Last Modified: 14 May 2007 13:16 GMT

Max Keiser investigates whether the World Bank
really alleviates poverty

This People & Power investigation comes as World Bank officials have called for the resignation of its president, Paul Wolfowitz.

He is under fire for allegations of inside favouritism – including approving a salary of £180,000 for his girlfriend Shaha Riza.

He has hired Clinton's lawyer to defend him, as he awaits his fate from the board set up to investigate him.

Just this week one of his closest advisers, Kevin Kellems, has announced his resignation.

Meanwhile, we scrutinise the organisation Wolfowitz heads, and its alleged domination by the US.

In 1947, the World Bank gave its first loan - $250 million for France's post-war construction. Since then, it has grown to 185 member governments and provides loans and development assistance to poor countries, with the aim of poverty reduction.

While the bank's clients are almost exclusively developing countries, the World Bank is controlled primarily by developed countries.

Speaking to aid and democracy experts, as well those receiving the loans, Max Keiser take a takes a colourful look at their reality.

The poorer countries certainly rely on these loans, but when it comes to alleviating their poverty, can they really bank on it?

Does it really help alleviate poverty? Max Keiser wants to know.

In a report for People & Power, he investigates the conditions that come with a World Bank loan. Can it truly be said that the World Bank is increasing poverty?

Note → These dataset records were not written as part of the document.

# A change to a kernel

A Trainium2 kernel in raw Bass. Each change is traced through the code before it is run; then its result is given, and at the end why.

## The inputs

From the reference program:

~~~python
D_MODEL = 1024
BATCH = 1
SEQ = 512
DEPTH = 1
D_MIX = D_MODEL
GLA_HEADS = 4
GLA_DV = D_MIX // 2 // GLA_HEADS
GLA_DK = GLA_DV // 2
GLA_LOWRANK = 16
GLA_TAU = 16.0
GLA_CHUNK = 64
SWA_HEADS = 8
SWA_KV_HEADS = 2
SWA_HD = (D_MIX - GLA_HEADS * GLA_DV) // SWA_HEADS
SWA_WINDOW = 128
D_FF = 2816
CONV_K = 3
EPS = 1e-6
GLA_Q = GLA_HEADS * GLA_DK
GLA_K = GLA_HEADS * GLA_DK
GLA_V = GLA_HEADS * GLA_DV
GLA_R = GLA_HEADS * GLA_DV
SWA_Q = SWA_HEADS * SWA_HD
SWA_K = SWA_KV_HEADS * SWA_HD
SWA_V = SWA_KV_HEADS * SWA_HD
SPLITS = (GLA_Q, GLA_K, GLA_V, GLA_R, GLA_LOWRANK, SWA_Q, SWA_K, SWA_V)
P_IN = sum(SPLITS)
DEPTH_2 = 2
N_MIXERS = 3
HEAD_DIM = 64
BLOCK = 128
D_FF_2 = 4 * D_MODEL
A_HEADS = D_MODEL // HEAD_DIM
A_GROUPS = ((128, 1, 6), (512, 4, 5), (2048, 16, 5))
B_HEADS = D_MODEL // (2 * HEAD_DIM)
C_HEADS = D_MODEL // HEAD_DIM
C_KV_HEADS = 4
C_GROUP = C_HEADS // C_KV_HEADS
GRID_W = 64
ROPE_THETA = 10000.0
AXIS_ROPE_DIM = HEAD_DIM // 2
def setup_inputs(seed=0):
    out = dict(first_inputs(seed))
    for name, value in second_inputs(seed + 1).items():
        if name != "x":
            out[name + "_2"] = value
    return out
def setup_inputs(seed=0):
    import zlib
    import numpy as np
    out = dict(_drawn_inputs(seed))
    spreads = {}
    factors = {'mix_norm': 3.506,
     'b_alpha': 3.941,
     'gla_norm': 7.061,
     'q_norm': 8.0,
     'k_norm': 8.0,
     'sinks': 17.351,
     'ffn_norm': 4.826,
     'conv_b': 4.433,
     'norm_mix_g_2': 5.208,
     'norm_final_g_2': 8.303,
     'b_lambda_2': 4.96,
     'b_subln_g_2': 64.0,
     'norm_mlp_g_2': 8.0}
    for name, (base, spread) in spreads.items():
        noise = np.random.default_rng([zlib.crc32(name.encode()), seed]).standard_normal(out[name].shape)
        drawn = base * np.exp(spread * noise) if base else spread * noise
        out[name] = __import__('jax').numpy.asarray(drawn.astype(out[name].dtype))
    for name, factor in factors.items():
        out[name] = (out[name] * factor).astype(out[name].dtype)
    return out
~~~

Power of One - Trevor Bayliss

People & Power meets the man behind the
clockwork radio
People & Power meets Trevor Bayliss.

What happens exactly when a man falls in love with himself?

In one particular case it was much more than the beginnings of a beautiful friendship.

In the case of Trevor Bayliss, inventor and self-confessed show-off, it meant the clockwork radio, an invention that is helping to educate millions of Africans about the risks of Aids.

One can only imagine how many lives he has saved through his remarkable invention.

Sue Ellicott went to meet him, and he shows us how one person can have the power to change the world for the better.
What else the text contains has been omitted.